> **What this task involves**: Please return the lines of the data below, word for word, from the first line through the line containing "Step 3 rested".
◆ ◆ ◆ ◆ ◆
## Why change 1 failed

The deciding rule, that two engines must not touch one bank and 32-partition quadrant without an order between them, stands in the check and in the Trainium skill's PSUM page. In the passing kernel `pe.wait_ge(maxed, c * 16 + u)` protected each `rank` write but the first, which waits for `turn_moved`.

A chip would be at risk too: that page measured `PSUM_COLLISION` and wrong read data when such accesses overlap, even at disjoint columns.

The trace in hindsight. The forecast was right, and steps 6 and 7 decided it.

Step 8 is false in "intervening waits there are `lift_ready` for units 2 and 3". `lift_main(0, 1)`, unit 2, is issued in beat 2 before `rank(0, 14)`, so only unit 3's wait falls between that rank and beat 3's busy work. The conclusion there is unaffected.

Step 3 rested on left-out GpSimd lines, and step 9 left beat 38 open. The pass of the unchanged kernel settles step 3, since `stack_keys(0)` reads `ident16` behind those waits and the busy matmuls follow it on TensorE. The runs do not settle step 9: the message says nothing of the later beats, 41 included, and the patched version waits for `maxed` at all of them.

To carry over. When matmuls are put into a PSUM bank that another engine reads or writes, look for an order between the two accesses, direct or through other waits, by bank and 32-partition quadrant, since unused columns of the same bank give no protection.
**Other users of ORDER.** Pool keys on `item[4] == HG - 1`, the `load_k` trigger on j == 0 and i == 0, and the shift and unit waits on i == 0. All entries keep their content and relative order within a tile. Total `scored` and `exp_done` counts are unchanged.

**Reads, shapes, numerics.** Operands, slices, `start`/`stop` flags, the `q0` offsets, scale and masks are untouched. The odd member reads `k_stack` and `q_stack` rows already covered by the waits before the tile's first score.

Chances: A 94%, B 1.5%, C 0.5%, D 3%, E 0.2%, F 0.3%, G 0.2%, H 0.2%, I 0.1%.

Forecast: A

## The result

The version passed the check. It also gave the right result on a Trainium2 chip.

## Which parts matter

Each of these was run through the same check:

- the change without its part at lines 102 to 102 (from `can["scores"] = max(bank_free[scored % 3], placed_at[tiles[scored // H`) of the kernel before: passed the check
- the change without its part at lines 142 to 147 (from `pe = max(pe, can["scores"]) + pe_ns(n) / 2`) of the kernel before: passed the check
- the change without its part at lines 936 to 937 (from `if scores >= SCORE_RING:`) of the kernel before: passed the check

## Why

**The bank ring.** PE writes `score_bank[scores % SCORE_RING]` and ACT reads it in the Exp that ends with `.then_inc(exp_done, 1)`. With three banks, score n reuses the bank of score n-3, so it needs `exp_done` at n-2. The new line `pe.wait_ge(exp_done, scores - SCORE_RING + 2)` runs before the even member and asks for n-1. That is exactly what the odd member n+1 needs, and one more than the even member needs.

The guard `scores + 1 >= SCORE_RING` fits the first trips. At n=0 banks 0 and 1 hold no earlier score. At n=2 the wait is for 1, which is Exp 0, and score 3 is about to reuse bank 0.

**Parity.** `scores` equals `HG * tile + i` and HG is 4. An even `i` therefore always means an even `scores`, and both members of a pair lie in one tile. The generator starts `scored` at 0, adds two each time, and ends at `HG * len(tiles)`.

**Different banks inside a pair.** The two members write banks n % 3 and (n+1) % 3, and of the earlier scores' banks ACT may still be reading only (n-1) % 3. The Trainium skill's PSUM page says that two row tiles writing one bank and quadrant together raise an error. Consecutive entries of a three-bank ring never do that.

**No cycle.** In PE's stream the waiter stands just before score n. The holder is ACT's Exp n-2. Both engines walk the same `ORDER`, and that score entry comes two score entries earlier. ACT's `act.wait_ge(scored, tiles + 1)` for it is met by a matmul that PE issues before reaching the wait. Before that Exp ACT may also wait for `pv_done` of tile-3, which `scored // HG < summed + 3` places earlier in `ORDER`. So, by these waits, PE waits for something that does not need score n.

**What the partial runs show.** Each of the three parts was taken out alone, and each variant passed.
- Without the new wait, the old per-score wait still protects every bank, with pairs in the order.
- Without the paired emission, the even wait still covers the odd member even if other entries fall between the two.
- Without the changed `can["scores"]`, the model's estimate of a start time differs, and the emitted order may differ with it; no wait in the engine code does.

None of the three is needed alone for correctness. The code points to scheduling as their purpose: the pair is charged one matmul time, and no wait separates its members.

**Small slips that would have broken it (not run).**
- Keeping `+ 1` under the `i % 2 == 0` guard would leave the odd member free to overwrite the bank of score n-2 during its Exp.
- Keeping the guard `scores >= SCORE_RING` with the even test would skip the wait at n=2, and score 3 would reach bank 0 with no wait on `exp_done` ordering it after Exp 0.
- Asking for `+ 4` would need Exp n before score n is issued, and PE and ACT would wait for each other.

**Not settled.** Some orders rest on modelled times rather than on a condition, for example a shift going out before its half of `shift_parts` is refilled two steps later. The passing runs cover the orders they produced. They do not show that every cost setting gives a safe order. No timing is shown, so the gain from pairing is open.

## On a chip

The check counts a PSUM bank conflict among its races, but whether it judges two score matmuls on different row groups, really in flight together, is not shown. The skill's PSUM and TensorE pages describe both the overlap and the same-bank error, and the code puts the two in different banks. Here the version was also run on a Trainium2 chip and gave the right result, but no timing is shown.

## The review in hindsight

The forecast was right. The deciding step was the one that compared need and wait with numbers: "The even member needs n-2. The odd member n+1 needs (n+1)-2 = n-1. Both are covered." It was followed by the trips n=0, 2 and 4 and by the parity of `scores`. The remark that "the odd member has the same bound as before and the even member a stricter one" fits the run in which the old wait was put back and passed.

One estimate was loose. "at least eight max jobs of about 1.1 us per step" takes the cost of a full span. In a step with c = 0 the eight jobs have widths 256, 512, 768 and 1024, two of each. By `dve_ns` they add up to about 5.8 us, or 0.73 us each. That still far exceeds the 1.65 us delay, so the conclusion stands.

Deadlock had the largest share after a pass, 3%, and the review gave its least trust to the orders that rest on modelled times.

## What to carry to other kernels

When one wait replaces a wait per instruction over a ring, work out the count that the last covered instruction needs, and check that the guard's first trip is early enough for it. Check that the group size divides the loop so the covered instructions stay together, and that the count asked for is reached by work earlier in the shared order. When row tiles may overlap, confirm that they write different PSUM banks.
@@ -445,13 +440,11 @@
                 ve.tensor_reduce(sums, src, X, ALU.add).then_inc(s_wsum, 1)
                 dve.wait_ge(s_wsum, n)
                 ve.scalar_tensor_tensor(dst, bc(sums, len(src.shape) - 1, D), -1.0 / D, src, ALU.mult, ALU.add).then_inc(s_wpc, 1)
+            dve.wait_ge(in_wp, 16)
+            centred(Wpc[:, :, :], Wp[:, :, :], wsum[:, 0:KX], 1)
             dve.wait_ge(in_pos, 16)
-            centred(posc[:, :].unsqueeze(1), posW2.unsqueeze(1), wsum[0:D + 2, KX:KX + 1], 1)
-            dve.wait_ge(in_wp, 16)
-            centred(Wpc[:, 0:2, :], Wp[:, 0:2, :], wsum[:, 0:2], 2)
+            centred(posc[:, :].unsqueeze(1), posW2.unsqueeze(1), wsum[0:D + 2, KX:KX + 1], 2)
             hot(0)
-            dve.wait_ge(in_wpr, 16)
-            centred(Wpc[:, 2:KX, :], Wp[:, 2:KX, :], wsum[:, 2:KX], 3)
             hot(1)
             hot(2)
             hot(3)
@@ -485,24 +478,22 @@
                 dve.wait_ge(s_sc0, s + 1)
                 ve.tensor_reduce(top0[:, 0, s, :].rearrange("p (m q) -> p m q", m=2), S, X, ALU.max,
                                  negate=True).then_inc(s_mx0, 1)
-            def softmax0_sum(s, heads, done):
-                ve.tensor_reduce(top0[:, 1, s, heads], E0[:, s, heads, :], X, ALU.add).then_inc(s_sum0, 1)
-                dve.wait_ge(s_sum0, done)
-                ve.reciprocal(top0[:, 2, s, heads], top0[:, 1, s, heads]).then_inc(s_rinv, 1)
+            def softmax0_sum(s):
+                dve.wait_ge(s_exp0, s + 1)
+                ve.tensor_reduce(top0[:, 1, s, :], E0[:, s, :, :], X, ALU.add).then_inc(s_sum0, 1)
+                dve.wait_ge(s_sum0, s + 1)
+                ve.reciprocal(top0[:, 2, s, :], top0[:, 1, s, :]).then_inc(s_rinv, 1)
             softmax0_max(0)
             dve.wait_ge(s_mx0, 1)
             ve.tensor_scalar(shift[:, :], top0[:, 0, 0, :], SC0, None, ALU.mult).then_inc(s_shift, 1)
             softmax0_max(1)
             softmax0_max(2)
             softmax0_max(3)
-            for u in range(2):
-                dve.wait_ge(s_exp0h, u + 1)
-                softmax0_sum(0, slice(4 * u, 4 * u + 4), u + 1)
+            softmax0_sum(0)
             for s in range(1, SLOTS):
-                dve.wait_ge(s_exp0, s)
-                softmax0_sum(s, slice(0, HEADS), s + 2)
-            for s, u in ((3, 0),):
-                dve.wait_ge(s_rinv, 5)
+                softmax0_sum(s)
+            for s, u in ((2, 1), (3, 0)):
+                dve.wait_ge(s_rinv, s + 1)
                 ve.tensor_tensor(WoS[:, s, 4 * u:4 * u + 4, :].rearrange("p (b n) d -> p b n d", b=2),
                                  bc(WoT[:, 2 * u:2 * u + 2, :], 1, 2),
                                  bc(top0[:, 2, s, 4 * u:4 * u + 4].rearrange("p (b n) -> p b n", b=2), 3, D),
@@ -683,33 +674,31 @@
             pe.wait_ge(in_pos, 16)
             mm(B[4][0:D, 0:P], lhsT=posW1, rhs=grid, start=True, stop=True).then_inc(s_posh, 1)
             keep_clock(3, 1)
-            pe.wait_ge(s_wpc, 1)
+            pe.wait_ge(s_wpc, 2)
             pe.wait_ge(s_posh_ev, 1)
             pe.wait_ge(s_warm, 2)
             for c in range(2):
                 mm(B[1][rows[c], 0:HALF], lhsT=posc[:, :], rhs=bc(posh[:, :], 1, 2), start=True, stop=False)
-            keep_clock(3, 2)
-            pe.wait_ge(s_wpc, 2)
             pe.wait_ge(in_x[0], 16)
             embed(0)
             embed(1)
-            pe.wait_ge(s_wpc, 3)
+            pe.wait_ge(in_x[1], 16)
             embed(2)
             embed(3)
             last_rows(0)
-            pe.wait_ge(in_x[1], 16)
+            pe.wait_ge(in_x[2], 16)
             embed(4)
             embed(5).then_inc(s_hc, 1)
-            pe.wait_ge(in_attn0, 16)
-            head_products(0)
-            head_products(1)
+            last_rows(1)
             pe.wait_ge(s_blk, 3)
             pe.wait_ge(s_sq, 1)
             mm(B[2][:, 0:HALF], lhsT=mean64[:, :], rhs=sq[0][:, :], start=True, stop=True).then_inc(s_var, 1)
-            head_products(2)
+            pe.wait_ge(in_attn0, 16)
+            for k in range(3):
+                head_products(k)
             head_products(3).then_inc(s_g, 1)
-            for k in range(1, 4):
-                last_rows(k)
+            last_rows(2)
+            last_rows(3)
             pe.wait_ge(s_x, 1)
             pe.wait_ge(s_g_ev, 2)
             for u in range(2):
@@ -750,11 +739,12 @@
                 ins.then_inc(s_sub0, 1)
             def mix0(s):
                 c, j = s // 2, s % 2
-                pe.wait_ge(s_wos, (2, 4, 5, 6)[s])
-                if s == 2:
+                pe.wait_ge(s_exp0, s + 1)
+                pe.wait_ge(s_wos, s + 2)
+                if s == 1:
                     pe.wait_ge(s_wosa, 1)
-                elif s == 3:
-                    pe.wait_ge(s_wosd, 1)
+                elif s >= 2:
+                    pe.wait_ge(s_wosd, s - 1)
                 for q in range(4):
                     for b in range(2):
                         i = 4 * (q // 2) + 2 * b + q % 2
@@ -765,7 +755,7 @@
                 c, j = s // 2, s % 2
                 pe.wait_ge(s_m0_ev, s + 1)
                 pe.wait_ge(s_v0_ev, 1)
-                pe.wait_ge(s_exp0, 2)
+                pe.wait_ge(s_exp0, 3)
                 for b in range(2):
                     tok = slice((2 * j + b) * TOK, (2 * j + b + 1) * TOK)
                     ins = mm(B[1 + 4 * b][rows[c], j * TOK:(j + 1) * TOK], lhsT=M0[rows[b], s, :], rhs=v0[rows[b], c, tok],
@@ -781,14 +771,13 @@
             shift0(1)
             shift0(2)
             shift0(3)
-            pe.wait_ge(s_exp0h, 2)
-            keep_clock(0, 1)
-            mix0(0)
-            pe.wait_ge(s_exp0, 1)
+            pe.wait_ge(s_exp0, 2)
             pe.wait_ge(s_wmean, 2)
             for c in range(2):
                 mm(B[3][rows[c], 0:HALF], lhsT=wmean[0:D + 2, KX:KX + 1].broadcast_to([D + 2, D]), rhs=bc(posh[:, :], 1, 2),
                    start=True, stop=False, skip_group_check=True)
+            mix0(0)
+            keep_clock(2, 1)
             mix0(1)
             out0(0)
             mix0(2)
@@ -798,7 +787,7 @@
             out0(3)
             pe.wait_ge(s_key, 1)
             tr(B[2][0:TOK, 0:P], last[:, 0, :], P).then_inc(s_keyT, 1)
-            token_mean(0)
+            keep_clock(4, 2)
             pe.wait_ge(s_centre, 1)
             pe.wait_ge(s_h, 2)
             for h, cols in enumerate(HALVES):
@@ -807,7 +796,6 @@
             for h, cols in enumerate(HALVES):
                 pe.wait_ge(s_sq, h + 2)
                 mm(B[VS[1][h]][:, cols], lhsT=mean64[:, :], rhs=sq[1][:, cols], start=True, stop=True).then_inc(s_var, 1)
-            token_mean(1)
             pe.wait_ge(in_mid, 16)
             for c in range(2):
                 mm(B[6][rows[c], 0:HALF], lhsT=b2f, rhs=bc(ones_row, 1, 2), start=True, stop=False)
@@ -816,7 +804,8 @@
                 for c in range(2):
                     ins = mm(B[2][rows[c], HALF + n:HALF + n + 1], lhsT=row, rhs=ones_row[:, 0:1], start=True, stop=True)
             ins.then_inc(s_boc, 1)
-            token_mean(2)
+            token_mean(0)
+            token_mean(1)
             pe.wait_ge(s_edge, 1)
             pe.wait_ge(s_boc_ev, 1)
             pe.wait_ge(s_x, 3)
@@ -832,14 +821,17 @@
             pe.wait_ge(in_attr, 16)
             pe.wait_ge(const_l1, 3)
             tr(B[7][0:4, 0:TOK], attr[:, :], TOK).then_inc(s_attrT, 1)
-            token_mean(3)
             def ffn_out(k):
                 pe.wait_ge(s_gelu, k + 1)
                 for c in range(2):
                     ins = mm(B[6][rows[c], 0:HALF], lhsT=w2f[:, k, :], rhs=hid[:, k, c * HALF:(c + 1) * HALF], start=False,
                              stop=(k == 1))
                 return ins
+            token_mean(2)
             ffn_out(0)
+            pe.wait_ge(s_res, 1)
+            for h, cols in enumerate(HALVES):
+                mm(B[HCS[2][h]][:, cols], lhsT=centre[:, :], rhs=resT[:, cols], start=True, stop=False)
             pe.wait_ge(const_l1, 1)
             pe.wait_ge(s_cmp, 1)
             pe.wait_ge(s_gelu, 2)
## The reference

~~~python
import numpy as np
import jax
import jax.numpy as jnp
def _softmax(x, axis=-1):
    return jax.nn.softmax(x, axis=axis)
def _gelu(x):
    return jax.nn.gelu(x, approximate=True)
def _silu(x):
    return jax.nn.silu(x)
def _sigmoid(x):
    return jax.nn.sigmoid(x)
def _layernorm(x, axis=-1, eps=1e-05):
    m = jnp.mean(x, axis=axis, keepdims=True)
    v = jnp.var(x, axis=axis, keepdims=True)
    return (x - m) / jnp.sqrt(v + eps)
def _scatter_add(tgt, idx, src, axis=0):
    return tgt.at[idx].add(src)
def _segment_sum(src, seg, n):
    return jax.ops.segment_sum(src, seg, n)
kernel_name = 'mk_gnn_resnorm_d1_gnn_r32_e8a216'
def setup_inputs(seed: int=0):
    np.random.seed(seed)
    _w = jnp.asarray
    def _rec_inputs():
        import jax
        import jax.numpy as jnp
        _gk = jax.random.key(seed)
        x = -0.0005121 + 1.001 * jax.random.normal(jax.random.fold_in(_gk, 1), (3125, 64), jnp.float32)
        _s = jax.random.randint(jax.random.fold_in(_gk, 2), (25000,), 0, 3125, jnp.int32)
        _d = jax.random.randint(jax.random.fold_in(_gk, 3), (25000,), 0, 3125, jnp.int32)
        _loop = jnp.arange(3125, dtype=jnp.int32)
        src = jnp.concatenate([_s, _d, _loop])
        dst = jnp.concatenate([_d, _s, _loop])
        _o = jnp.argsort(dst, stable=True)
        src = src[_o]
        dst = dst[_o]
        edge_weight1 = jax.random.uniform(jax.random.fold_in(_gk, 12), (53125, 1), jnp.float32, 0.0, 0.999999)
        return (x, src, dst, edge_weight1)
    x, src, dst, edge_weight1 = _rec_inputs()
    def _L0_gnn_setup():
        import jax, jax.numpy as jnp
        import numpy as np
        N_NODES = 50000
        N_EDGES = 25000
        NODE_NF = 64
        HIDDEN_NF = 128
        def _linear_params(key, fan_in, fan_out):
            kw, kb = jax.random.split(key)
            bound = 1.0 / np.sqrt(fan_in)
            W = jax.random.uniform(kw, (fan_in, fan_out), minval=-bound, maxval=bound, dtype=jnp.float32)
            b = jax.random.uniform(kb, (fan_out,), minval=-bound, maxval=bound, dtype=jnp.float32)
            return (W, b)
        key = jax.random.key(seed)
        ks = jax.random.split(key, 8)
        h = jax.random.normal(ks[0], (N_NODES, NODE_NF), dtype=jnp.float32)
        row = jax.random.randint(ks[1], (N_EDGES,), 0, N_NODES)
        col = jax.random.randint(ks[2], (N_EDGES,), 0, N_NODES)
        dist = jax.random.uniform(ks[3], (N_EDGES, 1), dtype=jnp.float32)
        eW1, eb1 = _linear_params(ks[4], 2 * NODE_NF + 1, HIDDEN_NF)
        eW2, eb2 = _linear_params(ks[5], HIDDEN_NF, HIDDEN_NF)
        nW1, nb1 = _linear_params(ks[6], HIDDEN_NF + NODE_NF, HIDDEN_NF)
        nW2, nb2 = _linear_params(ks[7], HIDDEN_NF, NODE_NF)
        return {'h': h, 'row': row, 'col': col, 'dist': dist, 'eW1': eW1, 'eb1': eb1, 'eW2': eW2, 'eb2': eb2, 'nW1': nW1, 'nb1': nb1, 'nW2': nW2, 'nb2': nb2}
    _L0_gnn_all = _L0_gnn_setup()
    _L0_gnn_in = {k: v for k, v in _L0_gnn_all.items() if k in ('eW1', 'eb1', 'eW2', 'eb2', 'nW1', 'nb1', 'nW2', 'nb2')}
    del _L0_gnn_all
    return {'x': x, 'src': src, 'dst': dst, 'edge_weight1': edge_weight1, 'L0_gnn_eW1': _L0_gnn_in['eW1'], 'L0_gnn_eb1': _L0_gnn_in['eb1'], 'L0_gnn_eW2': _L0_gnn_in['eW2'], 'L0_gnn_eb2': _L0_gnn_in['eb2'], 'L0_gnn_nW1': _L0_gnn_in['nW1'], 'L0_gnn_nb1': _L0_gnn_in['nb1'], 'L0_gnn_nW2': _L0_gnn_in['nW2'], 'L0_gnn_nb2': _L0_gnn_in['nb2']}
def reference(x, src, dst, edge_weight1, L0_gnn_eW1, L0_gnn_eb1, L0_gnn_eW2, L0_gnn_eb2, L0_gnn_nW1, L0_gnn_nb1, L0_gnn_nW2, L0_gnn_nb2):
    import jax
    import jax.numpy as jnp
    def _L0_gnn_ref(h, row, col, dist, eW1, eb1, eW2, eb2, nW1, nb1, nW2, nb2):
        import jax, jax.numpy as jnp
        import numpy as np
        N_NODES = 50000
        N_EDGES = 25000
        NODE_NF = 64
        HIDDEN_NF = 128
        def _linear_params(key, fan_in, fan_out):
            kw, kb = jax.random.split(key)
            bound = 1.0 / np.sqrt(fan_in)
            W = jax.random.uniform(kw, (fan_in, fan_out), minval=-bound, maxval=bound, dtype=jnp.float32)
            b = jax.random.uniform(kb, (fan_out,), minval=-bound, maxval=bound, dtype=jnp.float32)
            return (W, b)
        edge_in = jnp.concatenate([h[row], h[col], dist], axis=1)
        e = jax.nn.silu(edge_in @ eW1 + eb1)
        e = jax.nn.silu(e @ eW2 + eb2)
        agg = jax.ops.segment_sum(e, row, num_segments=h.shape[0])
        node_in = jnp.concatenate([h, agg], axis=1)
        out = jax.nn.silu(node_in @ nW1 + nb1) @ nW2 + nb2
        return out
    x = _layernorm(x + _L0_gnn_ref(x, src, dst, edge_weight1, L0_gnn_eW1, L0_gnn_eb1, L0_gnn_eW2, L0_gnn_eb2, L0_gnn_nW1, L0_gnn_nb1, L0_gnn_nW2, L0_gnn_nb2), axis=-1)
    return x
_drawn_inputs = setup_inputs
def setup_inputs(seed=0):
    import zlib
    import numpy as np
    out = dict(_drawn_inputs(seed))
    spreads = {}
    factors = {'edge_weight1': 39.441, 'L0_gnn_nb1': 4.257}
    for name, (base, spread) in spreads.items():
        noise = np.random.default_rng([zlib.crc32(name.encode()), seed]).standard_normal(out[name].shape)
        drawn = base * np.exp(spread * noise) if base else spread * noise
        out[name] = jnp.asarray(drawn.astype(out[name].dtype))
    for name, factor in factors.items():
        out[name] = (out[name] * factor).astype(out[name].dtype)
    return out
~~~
◆ ◆ ◆ ◆ ◆
> **Output**:
## Why change 1 failed

The deciding rule, that two engines must not touch one bank and 32-partition quadrant without an order between them, stands in the check and in the Trainium skill's PSUM page. In the passing kernel `pe.wait_ge(maxed, c * 16 + u)` protected each `rank` write but the first, which waits for `turn_moved`.

A chip would be at risk too: that page measured `PSUM_COLLISION` and wrong read data when such accesses overlap, even at disjoint columns.

The trace in hindsight. The forecast was right, and steps 6 and 7 decided it.

Step 8 is false in "intervening waits there are `lift_ready` for units 2 and 3". `lift_main(0, 1)`, unit 2, is issued in beat 2 before `rank(0, 14)`, so only unit 3's wait falls between that rank and beat 3's busy work. The conclusion there is unaffected.

Step 3 rested on left-out GpSimd lines, and step 9 left beat 38 open. The pass of the unchanged kernel settles step 3, since `stack_keys(0)` reads `ident16` behind those waits and the busy matmuls follow it on TensorE. The runs do not settle step 9: the message says nothing of the later beats, 41 included, and the patched version waits for `maxed` at all of them.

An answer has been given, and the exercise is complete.